Thomas Coleman "Cole" Younger (January 15, 1844 – March 21, 1916) was an American Confederate guerrilla during the American Civil War and later a leader with the James–Younger Gang. He was the eldest brother of Jim, John and Bob Younger.

Early life

Thomas Coleman "Cole" Younger, was born on January 15, 1844 on the Younger family farm. He was a son of Henry Washington Younger, a prosperous farmer from Greenwood, Missouri and Bersheba Leighton Fristoe, daughter of a prominent Jackson County farmer. Cole was the seventh of fourteen children.

Civil War

During the American Civil War, savage guerrilla warfare wracked Missouri. Younger's father was pro-Union, but he was shot dead anyway by a Union soldier from Kansas. After that, Cole Younger sought revenge as a pro-Confederate guerrilla under William Clarke Quantrill. After the early part of the war, the Confederate Army withdrew from the state and the fighting was mainly between pro-Union and pro-Confederate Missourians. However, the bushwhackers held a special hatred for the "red leg" Union troops from Kansas who frequently entered Missouri and earned a reputation for ruthlessness. Younger rode with Quantrill in a retaliation raid on Lawrence, Kansas on August 21, 1863, during which about 200 citizens were killed and the town looted and burned.[1]

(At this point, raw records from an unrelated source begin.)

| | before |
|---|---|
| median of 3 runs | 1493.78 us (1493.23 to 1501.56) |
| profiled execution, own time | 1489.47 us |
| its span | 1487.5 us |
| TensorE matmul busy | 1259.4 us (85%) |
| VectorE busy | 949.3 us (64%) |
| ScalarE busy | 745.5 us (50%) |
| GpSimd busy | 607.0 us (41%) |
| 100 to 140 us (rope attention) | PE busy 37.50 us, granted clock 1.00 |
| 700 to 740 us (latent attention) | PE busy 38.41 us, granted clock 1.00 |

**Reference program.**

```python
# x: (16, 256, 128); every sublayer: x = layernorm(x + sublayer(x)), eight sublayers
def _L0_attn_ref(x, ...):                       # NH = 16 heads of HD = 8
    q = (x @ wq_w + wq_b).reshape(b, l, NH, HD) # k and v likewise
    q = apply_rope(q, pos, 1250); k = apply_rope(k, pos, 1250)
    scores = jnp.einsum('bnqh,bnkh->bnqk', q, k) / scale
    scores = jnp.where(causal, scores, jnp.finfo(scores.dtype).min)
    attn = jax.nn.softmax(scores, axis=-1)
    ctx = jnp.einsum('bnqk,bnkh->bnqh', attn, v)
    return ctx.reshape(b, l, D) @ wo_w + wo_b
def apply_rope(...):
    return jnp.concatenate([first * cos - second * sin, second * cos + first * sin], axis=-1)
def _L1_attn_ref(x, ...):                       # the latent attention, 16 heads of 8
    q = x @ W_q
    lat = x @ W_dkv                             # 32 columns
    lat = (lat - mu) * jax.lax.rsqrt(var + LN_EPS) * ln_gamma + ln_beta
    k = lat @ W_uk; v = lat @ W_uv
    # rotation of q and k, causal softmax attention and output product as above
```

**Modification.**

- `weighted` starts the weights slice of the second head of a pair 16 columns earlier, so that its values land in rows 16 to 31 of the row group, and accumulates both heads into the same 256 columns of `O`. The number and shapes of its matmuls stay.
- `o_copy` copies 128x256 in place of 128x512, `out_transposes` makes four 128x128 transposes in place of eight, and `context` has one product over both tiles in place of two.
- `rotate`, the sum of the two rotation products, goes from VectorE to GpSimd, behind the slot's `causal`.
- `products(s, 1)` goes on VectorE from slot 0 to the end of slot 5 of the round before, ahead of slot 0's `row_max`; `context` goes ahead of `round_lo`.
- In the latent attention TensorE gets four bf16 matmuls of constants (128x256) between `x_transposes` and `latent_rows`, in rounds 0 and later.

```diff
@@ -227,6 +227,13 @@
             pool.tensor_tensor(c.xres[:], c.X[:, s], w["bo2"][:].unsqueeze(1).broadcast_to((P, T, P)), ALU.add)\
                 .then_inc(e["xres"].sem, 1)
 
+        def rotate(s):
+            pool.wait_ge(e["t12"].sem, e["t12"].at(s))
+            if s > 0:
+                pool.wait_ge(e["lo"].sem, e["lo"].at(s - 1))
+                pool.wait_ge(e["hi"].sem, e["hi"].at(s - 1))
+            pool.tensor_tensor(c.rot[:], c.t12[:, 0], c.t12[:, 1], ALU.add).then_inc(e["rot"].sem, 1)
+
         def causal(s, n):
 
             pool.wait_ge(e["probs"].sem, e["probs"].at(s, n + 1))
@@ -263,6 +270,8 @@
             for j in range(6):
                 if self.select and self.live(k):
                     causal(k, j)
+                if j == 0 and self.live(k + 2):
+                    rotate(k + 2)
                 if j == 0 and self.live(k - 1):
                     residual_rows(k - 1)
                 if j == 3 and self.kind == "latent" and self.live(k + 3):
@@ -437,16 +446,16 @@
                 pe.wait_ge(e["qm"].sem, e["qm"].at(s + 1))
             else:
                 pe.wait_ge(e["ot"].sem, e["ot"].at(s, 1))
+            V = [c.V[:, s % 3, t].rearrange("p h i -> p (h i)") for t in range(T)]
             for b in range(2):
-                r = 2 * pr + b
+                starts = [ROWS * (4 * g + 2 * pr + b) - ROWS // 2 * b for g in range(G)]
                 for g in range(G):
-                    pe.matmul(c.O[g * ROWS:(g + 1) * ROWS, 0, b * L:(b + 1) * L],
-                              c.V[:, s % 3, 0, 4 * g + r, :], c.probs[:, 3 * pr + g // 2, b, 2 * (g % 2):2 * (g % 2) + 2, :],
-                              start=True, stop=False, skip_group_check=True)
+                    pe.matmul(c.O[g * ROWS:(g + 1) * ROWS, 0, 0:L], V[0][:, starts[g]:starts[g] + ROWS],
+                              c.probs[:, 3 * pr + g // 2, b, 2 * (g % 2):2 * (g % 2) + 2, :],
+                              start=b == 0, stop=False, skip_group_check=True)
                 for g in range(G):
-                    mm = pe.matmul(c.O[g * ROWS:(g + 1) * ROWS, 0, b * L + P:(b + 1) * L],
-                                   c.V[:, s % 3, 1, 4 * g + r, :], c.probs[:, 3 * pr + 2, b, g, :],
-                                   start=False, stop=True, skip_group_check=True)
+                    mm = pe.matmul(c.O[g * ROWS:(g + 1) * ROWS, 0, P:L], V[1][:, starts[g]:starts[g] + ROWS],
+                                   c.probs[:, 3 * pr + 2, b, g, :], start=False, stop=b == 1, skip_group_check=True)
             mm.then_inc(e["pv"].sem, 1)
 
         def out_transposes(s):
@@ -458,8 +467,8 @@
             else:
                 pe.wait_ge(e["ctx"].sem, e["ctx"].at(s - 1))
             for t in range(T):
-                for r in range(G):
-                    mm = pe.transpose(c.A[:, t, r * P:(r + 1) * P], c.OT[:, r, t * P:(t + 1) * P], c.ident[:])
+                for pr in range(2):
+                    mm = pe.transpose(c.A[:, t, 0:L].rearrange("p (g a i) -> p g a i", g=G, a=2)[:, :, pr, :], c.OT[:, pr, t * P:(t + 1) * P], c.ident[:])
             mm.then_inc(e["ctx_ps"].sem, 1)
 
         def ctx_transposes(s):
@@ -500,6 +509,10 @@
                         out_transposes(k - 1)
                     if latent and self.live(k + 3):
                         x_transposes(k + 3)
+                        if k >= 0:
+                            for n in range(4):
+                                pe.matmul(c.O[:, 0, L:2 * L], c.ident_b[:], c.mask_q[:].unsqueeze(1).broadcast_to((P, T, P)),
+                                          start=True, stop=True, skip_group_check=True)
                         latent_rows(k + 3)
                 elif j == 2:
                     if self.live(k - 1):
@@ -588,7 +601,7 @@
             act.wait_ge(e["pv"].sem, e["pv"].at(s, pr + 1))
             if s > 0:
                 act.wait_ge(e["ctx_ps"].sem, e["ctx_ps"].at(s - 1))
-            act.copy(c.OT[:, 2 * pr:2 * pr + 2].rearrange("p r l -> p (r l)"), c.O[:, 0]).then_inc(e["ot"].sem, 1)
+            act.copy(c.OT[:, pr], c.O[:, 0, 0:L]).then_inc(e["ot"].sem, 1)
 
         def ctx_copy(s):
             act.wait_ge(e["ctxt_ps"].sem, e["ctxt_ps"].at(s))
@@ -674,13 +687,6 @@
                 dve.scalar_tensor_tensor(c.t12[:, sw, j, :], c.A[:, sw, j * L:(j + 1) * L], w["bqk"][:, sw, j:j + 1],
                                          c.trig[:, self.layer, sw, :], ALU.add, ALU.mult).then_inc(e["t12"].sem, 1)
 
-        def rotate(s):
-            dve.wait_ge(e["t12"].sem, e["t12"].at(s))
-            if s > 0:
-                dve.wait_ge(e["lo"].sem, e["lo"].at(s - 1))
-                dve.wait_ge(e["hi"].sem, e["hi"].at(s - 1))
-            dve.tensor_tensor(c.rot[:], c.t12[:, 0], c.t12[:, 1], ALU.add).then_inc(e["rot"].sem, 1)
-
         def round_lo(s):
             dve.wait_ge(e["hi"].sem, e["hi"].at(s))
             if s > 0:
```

Younger said he left the bushwhackers and enlisted in the Confederate Army. He claimed he was sent to California on a recruiting mission. He returned after the war's end to find Missouri ruled by a militant faction of Unionists Radicals. In the last days of the war, the Radicals had pushed through a new state constitution that barred all Confederate sympathizers from voting, serving on juries, holding public office, preaching the gospel, or carrying out many public roles. The constitution freed the slaves in advance of the ratification of the 13th Amendment to the U.S. Constitution. It enacted a number of reforms, but the restrictions on former Confederates created disunity.

Bandit career

Most of the former bushwhackers returned to peaceful lives. Many left Missouri for friendlier places, particularly Kentucky, where many had relatives. Most of their leaders, including Quantrill and "Bloody Bill" Anderson, had been killed in the war. But a small core of Anderson's men, led by the ruthless Archie Clement, remained together. State authorities believed that Clement planned and led the first daylight peacetime armed bank robbery in U.S. history, holding up the Clay County Savings Association on February 13, 1866. The bank was run by the leading Radicals of Clay County, who had just held a public meeting for their party. The governor posted a reward for Clement, but he and his men conducted further robberies that year. On election day of 1866, Clement led his men into Lexington, Missouri, where they intimidated Radical voters and secured the election of a conservative slate of candidates. A state militia unit entered the town shortly thereafter and killed Clement when he resisted arrest.

It is uncertain when Cole Younger and his brothers joined this gang. The first mention of his involvement came in 1868, when authorities identified him as a member of a gang who robbed Nimrod Long & Co., a bank in Russellville, Kentucky. Former guerrillas, John Jarrett (brother in law of Cole Younger), Arthur McCoy, and George and Oliver Shepard were also implicated. Oliver Shepard was killed resisting arrest and George was imprisoned. Once the more senior members of the gang had been killed, captured, or quit, its core thereafter consisted of the James and Younger brothers.[2]

Witnesses repeatedly gave identifications that matched Cole Younger in robberies carried out over the next few years, as the outlaws robbed banks and stagecoaches in Missouri and Kentucky. On July 21, 1873, they turned to train robbery, derailing a locomotive and looting the express car on the Rock Island Railroad in Adair, Iowa. Younger and his brothers were also suspects in hold-ups of stage coaches, banks, and trains in Missouri, Kentucky, Kansas, and West Virginia.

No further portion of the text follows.